Marketing Director, Medcure

Organ Donation

Despite the relatively large proportion of New Yorkers who are registered organ donors, demand far outstrips the supply. Over 600 people in New York State died last year while waiting for organs.

The New York State Department of Health estimates that over 10,000 New Yorkers are currently on waiting lists for organ donations. Of them, over 8,000 await kidneys, 1,300 need livers and over 300 need hearts. By contrast, in 2013, 223 deceased individuals donated their organs in the Greater New York metropolitan area. The department estimates that one person, who can donate hearts, lungs, liver, kidneys, pancreas and intestines, can save up to eight lives. Meanwhile, by being a tissue donor (corneas, bone, skin, heart valves, tendons, veins, etc.) one person can improve 12 or more lives.
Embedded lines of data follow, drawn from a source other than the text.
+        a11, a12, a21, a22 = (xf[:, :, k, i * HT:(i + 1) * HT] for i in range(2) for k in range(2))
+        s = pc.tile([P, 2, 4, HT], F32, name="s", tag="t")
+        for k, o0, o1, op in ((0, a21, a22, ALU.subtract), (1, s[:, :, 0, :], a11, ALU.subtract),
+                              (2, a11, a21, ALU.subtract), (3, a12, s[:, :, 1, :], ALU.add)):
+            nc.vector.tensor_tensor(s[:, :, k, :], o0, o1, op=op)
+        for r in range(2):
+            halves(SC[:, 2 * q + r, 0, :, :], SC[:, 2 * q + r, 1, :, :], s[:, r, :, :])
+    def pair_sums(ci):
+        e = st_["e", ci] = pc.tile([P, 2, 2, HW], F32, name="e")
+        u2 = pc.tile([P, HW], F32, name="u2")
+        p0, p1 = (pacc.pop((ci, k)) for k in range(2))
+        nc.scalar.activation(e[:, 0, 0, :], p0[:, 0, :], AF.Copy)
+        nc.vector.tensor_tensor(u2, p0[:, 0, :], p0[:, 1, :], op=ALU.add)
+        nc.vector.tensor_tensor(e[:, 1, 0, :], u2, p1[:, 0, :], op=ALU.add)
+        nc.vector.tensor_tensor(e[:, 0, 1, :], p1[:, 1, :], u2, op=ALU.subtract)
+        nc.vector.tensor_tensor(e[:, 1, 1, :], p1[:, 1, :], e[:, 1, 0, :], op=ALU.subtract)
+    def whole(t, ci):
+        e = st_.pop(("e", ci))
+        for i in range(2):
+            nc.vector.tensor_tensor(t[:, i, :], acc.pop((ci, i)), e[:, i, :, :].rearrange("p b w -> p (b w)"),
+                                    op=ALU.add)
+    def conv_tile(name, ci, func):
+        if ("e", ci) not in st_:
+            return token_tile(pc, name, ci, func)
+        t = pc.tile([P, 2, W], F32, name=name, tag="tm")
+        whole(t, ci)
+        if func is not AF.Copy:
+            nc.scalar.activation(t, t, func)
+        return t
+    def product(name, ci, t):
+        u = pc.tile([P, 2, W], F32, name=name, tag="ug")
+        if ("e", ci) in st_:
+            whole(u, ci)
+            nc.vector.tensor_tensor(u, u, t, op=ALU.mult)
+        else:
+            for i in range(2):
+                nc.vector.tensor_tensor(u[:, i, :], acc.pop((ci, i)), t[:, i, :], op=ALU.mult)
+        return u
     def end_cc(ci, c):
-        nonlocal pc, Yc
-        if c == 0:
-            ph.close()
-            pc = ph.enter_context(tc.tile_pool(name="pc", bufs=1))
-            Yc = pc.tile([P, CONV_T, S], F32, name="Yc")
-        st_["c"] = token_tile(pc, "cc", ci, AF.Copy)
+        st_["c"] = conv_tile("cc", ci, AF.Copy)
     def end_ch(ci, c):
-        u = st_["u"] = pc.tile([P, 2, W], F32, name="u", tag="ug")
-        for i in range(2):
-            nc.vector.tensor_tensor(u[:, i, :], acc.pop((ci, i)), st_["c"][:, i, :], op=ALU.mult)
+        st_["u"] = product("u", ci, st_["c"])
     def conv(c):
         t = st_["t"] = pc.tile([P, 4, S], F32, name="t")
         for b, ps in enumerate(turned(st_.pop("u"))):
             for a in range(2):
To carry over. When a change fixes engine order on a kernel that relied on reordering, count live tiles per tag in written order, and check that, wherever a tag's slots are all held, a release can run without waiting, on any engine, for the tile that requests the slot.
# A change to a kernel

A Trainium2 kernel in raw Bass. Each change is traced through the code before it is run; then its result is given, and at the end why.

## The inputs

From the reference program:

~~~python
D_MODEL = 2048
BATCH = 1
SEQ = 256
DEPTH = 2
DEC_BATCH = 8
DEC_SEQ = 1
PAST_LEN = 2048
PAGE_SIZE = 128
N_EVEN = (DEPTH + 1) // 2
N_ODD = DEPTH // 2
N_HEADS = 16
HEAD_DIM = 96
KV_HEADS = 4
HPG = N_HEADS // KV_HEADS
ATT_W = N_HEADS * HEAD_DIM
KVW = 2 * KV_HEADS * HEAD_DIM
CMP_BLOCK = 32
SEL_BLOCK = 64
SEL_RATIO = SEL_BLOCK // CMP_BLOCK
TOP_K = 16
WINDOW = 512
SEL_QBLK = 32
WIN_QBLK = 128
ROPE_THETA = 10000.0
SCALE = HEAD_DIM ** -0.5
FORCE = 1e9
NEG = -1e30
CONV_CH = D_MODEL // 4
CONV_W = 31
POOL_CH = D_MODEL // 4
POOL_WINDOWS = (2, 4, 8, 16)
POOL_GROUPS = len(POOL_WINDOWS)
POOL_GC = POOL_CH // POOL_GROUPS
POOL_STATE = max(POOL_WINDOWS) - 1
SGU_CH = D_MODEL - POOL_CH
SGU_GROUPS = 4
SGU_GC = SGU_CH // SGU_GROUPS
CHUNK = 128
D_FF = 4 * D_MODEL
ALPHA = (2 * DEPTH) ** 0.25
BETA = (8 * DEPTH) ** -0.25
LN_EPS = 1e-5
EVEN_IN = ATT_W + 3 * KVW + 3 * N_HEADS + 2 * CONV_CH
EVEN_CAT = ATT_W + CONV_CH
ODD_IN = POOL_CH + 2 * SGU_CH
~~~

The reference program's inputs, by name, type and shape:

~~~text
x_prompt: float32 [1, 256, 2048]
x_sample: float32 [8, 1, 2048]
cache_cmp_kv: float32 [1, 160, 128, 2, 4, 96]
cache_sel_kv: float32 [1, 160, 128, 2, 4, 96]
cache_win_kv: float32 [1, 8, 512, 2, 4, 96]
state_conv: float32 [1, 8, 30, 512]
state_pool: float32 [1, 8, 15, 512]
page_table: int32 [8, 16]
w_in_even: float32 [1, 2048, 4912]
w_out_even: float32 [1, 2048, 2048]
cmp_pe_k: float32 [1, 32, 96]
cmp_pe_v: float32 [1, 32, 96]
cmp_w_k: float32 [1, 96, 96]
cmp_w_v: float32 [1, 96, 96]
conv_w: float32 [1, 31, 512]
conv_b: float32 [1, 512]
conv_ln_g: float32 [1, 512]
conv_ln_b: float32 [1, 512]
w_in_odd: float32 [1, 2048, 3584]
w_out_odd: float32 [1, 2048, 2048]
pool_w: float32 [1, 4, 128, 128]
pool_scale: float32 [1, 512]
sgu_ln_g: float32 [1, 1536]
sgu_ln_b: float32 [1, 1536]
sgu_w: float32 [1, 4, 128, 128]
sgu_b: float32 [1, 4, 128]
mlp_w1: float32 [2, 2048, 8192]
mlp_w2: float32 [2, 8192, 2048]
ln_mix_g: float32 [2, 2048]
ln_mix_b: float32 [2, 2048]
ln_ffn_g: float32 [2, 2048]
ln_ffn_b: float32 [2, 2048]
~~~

To be added to the list of organ donors, one must sign up for the state’s Donate Life Registry. In doing so, the individual gives legal consent for the recovery of organs, tissues and eyes for the purposes of research and transplants after he or she passes away. With a driver’s license, one can enroll electronically on the DMV website. Registration by mail is possible too, as is enrollment at the Department of Health’s Board of Elections. The process is entirely free of charge to participants. It is illegal to buy and sell organs, and the donor matching process is regulated by the federal government. Organs need to be harvested from dead bodies very soon after the individual has passed away in order to be useable.

Julie Rivera of LiveonNY, a federally-designated organ procurement organization for the New York City area, said the low number of organ donors is the result of restrictions on who can become an organ donor and a relatively low level of participation in donor programs across New York State. New York State is at the bottom of the pack when compared to other states when it comes to levels of participation in organ donation programs, said Rivera. In addition, many parts of New York City, including the Bronx, Queens and Brooklyn, have low levels of participation compared to state enrollment levels.

LiveonNY has a mandate to increase levels of participation in donor programs. Letting the public know how they can donate is essential to increased participation.

“There are still very real myths and misconceptions about organ donation,” said Rivera.

Popular myths include the view that poor service in hospitals is due to pressure to donate patients’ organs. Also, many fear that an open-casket funeral won’t be possible if organs are donated.

In addition, certain factors disqualify many people from donating their bodies. These include circumstances where an individual passes away outside of a hospital environment where there is insufficient oxygen flow, and situations where an individual has a disease that does not permit their organs to be used for donations, said Rivera. These include certain types of cancers, and HIV.

LiveonNY is undertaking a number of public outreach efforts to increase levels of participation in the Donate Life Registry.

“In order to educate the public, you need to have an integrated initiative,” said Rivera. “You need to be able to educate the public on a one-on-one basis.” — Suman Bhattacharyya

“There are still very real myths and misconceptions about organ donation.”

Julie Rivera

LiveonNY

ORGAN DONATION KEY FACTS

  • Every 10 minutes, someone is added to the national transplant waiting list.
  • 22 people die per day on average waiting for a transplant.
  • One organ donor can save eight lives.
  • Over 120,00 people are on the national waiting list for organ donors.